(Stored data)
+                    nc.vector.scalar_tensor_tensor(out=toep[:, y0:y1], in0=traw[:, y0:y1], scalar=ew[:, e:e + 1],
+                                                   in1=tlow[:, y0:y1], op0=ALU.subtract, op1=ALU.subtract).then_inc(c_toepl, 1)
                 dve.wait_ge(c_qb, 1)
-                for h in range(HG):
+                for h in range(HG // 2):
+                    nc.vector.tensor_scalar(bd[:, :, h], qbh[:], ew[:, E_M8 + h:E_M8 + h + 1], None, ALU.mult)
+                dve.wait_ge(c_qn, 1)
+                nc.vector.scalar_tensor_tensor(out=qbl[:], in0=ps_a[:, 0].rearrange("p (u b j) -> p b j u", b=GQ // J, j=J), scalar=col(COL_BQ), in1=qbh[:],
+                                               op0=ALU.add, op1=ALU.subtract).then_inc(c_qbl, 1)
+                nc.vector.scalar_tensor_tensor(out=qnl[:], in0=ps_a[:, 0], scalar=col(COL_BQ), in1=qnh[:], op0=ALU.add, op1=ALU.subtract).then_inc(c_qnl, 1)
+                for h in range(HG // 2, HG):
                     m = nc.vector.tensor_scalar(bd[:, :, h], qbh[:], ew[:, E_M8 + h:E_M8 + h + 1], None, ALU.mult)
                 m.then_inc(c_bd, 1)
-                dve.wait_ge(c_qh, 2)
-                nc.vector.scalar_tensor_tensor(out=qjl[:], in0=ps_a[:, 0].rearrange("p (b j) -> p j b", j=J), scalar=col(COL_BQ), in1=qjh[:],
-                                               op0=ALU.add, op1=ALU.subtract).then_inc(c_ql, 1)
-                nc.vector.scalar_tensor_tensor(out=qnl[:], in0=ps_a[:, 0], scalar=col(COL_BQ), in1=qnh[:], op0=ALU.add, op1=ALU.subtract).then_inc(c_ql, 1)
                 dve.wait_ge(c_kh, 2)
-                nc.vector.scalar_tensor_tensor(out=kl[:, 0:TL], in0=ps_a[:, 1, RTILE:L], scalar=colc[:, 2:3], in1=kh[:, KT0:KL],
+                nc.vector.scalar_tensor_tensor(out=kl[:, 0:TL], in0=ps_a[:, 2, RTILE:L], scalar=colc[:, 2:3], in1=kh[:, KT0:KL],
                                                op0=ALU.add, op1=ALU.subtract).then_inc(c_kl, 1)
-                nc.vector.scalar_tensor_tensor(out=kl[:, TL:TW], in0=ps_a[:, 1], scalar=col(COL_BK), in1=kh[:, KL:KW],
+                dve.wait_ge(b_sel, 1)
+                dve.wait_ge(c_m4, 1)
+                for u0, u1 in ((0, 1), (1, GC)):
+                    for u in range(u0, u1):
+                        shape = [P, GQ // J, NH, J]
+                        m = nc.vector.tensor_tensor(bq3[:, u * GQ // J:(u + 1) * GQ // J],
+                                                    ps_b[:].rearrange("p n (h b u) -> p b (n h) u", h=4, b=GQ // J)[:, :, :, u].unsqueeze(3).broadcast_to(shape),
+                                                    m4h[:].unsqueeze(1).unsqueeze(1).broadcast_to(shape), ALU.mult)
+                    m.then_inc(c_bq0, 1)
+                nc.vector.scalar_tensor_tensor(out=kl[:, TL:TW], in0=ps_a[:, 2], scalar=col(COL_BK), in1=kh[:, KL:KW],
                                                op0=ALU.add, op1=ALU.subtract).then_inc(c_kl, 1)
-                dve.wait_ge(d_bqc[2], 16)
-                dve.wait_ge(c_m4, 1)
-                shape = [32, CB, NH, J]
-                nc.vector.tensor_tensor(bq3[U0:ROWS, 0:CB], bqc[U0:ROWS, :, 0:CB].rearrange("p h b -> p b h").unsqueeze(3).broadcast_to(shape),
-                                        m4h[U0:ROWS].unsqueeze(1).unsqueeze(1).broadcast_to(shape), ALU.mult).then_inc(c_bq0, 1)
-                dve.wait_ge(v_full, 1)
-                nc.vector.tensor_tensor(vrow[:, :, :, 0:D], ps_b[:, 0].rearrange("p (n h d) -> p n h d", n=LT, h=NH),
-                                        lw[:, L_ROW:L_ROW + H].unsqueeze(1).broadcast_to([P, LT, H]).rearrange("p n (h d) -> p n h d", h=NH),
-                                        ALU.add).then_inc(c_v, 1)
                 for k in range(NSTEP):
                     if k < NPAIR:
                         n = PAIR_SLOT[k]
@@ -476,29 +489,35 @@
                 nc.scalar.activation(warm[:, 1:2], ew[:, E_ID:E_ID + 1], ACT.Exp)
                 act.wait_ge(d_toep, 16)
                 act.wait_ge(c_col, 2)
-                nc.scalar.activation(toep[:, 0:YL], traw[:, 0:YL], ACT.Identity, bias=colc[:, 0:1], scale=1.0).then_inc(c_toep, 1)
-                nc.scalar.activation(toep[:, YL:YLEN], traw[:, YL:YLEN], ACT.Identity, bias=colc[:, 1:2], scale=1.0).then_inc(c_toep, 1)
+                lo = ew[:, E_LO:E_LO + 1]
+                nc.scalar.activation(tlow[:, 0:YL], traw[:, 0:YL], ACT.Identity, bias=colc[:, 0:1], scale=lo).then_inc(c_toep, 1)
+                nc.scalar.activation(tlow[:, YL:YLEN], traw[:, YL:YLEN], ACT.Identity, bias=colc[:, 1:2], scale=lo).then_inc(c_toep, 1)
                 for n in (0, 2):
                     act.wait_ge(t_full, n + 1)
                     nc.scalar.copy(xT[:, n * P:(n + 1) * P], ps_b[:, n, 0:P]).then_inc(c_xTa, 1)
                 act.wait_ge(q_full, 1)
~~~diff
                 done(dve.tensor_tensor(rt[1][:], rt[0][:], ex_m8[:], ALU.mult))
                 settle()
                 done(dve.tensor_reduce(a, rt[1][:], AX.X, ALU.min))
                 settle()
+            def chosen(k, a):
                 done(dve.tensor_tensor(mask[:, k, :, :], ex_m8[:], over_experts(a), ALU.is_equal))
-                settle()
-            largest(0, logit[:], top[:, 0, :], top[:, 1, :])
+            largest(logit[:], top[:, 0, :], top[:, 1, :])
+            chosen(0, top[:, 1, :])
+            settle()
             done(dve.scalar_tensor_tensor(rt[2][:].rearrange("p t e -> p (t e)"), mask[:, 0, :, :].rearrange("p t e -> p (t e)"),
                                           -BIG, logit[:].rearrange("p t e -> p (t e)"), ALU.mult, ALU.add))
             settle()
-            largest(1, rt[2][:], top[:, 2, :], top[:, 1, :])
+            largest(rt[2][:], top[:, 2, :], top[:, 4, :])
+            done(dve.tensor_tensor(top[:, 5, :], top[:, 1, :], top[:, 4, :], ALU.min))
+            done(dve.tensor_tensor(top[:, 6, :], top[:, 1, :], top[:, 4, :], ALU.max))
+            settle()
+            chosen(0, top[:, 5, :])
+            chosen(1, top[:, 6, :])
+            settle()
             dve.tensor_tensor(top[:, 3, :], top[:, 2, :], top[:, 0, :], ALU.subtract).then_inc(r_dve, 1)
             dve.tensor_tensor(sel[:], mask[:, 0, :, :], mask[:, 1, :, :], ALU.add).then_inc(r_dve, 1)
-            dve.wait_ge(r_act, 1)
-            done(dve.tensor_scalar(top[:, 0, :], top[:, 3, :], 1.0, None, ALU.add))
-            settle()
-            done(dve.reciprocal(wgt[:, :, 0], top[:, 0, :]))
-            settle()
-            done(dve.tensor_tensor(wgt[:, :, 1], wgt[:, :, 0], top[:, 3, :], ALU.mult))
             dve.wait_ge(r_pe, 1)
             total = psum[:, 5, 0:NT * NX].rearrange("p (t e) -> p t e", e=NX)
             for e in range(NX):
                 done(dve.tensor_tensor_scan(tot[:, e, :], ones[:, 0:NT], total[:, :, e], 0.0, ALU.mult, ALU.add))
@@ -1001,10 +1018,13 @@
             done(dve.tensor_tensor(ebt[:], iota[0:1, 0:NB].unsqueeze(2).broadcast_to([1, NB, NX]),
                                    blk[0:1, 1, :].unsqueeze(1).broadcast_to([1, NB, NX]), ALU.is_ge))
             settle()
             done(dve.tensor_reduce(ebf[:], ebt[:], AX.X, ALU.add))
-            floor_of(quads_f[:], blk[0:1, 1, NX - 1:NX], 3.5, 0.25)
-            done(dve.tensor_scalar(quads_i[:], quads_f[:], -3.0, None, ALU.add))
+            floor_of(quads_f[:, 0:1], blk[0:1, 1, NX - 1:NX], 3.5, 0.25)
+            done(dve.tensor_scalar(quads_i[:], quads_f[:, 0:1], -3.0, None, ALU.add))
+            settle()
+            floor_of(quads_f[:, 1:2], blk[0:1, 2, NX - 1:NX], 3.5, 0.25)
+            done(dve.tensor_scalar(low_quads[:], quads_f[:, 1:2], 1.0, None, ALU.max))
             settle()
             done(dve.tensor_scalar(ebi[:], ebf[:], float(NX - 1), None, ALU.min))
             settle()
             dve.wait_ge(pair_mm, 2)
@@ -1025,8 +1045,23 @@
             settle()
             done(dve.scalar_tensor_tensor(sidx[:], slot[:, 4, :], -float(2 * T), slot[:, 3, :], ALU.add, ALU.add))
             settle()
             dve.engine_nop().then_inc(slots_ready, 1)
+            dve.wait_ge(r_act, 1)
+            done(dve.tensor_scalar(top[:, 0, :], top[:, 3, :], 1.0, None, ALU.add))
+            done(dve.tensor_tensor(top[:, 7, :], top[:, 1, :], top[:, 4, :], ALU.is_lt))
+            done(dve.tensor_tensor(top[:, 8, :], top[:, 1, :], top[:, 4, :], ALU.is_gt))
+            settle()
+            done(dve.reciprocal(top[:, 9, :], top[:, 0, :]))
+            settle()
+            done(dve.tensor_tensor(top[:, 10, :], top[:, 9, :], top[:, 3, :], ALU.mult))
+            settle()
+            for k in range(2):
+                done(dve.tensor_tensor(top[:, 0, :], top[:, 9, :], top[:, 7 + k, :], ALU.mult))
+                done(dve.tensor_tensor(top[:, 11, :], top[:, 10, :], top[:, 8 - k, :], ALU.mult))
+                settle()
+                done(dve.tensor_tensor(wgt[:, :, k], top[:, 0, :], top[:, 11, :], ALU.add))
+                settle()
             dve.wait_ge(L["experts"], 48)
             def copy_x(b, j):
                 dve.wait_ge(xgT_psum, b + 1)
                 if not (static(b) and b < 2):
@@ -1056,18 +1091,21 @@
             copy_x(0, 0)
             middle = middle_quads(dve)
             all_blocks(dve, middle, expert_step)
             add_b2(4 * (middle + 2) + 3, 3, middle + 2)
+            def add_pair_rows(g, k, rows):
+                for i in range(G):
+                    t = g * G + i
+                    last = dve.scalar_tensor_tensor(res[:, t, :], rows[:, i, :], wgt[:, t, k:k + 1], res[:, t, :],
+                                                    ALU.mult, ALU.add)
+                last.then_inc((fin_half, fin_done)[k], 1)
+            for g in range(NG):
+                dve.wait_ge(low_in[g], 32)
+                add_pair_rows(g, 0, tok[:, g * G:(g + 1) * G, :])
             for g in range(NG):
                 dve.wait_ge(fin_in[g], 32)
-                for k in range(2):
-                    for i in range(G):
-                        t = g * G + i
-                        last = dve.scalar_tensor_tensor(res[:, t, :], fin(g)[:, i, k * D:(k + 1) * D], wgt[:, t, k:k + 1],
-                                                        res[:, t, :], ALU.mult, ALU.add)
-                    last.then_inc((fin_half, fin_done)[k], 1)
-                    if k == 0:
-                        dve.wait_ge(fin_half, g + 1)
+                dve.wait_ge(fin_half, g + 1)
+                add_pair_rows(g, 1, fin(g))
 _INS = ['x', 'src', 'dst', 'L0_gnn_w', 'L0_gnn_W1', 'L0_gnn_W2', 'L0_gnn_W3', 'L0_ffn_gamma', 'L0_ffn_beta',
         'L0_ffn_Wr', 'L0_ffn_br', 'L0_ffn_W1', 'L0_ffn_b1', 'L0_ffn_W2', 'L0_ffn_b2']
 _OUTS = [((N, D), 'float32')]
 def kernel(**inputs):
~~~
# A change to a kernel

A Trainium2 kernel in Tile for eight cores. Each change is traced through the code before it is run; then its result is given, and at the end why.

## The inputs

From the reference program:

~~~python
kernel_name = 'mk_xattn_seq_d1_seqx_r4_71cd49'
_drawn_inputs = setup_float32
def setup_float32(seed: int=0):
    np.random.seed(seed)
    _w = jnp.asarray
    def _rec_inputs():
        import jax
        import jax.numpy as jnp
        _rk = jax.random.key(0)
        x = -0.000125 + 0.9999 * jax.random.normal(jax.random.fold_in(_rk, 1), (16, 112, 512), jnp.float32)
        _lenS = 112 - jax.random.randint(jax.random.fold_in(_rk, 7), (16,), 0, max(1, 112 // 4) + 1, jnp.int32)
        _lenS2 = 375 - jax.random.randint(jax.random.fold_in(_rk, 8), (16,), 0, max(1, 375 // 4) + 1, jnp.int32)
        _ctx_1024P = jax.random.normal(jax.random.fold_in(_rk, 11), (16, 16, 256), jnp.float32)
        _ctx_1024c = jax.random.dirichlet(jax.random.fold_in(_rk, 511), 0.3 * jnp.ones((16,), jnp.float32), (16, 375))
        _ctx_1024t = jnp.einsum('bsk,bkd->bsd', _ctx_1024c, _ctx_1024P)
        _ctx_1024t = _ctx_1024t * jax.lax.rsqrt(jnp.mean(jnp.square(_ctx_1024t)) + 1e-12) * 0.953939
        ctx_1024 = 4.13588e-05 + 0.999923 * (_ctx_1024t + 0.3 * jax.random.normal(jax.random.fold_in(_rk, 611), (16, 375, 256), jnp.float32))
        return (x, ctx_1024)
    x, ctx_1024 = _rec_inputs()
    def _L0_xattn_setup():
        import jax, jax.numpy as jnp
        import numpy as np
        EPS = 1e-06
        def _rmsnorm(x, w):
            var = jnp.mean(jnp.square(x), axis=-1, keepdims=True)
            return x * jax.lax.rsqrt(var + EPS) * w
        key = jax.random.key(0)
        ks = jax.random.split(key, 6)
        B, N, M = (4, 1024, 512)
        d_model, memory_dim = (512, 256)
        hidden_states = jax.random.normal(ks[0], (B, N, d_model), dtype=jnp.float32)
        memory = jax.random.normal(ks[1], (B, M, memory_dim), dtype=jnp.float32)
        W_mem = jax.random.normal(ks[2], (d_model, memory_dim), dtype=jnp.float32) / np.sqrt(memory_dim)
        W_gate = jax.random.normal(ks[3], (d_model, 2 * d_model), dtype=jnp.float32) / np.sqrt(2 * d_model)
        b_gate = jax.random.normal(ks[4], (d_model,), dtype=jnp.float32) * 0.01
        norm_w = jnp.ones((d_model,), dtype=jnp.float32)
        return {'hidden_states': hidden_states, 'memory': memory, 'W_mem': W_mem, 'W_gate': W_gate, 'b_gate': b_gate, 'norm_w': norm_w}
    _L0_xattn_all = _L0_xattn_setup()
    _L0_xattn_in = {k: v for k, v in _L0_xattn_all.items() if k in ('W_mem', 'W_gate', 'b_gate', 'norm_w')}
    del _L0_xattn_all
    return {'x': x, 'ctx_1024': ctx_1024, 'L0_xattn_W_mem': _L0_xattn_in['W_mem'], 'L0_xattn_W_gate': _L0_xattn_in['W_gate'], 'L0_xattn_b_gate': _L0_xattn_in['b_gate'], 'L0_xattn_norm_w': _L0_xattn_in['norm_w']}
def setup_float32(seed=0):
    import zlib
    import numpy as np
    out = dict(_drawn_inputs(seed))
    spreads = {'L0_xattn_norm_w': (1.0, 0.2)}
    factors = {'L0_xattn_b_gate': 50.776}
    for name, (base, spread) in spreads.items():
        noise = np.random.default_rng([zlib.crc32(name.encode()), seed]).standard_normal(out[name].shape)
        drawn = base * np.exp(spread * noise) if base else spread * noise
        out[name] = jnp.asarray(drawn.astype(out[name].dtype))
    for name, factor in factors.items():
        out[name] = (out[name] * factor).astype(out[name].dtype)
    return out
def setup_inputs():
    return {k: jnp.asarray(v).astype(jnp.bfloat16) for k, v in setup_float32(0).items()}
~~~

Required action: Check each line of the data for "subtract". Copy the lines where it turns up.

Finished task:
+                                                   in1=tlow[:, y0:y1], op0=ALU.subtract, op1=ALU.subtract).then_inc(c_toepl, 1)
+                                               op0=ALU.add, op1=ALU.subtract).then_inc(c_qbl, 1)
+                nc.vector.scalar_tensor_tensor(out=qnl[:], in0=ps_a[:, 0], scalar=col(COL_BQ), in1=qnh[:], op0=ALU.add, op1=ALU.subtract).then_inc(c_qnl, 1)
-                                               op0=ALU.add, op1=ALU.subtract).then_inc(c_ql, 1)
-                nc.vector.scalar_tensor_tensor(out=qnl[:], in0=ps_a[:, 0], scalar=col(COL_BQ), in1=qnh[:], op0=ALU.add, op1=ALU.subtract).then_inc(c_ql, 1)
                                                op0=ALU.add, op1=ALU.subtract).then_inc(c_kl, 1)
                                                op0=ALU.add, op1=ALU.subtract).then_inc(c_kl, 1)
             dve.tensor_tensor(top[:, 3, :], top[:, 2, :], top[:, 0, :], ALU.subtract).then_inc(r_dve, 1)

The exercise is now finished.